2.4 Quantification of rice allelochemicals
Quantification of allelochemicals from focal rice cultivars ‘Huagan-3’ and ‘Lingyou-6173’ was performed with a liquid extraction-solid phase extraction followed by High Performance Liquid Chromatography (HPLC). The rice samples collected from the experiment 2 were freeze-dried and ground, and 20 mg was extracted with 10 mL MeOH for 12 h and filtered. The filtrates were evaporated to dryness individually under nitrogen gas. Dry residues were dissolved in 2 mL 50% aqueous methanol then filtered through a 0.22 μm filter. The filtered samples were subsequently subjected to HPLC for quantitative analysis.
Quantitative analysis was carried out by injecting 10 μL into an HPLC (HPLC-1525; Waters, Worcester, MA, USA) with a UV detector set at 320 nm. Elution was performed at a constant flow rate of 1.0 mL min-1 at 40 ℃ with acetonitrile and a mixture of 0.5% formic acid in a gradient: initial mobile phase of 10% acetonitrile for 4 min, increased to 35% for 4 min, then decreased to 10% for 4 min, for a total run time of 12 min. The allelochemicals tricin and momilactone B were quantified by interpolating the peak area on the HPLC chromatogram to a standard curve constructed from the peak area of authentic tricin and momilactone B (Yang & Kong, 2017).
2.5 PLFA analysis
The soil samples collected from the experiment 3 were subjected to PLFA analysis that was conducted following method of Sun et al. (2014) with minor modifications. Briefly, freeze-dried soil was extracted with a mixture of CHCl3-MeOH-citrate butter (1:2:0.8, v/v/v), and the phospholipids were separated from other lipids on a silica-gelfilled solid-phase extraction cartridge (0.50 g Si; Supelco, Inc., Bellefonte, PA, USA). The resulting fatty acid methyl esters (FAMEs) were identified and quantified by GC-MS. The identification of the FAMEs was based on retention time comparisons with FAMEs controls (Supelco, Inc., Bellefonte, PA, USA). Quantification was performed by calibration against standard solutions of nonadecanoate methylester (C19:0), which were also considered as internal standards.

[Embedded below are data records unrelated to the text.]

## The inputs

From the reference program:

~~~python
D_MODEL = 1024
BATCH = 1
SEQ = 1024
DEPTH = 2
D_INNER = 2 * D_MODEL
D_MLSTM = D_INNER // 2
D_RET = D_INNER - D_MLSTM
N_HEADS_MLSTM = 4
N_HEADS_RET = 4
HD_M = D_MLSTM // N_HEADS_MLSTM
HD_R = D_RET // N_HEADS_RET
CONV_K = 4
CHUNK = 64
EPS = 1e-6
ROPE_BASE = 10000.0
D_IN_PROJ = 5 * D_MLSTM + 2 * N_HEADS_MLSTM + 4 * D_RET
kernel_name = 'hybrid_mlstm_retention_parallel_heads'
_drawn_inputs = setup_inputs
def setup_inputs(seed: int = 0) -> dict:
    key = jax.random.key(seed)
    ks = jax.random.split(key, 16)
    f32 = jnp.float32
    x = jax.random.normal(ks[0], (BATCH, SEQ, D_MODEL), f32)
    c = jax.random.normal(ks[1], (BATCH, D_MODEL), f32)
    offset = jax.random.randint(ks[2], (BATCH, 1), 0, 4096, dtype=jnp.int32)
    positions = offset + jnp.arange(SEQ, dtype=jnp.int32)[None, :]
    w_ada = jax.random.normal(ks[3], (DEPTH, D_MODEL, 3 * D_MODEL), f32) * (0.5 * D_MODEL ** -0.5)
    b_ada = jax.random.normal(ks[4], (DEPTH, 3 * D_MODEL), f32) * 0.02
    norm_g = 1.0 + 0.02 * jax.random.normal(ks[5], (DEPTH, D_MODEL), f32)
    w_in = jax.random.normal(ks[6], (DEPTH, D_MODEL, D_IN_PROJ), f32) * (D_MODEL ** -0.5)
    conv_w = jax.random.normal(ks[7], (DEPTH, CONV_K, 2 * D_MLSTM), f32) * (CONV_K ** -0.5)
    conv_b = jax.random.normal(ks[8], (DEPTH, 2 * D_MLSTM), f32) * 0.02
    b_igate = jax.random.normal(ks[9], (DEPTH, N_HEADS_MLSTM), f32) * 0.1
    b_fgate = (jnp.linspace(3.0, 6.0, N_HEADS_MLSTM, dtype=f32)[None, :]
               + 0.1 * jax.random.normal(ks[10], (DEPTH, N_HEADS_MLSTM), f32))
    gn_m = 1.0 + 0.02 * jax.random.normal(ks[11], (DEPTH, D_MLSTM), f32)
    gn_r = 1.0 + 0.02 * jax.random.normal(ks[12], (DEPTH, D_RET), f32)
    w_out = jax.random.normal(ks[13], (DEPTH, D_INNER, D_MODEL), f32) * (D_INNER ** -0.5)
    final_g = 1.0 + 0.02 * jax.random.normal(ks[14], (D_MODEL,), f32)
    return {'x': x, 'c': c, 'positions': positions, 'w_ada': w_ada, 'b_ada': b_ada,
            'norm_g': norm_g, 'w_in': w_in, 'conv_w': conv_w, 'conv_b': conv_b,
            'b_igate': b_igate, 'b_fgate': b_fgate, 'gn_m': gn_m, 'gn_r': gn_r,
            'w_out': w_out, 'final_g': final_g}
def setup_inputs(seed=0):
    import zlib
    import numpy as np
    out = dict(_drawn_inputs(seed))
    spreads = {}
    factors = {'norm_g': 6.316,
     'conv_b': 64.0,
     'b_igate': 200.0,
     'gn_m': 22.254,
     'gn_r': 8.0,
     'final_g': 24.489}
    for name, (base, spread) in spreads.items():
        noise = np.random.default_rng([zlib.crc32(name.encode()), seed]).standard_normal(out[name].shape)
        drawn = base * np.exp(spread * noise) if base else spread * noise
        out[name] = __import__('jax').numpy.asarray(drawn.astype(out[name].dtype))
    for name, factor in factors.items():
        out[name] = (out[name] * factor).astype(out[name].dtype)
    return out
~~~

A total of 16 PLFAs were identified and quantified for the analysis. Twelve fatty acids (i-15:0, a-15:0, i-16:0, i-17:0, 16:1 ω7c, 16:1ω9c, cy-17:0, 14:0, 15:0, 16:0, 17:0 and 18:0) were considered as bacterial. Among them, four fatty acids (i-15:0, a-15:0, i-16:0 and i-17:0) were identified as Gram-positive bacteria (Gram+) and 3 fatty acid (16:1 ω7c, 16:1ω9c and cy-17:0) were identified as Gram-negative bacteria (Gram-). Fungi were assessed by 18:1ω7c and 18:1ω9c. Actinomycetes were assessed by 10Me17:0 and 10Me18:0.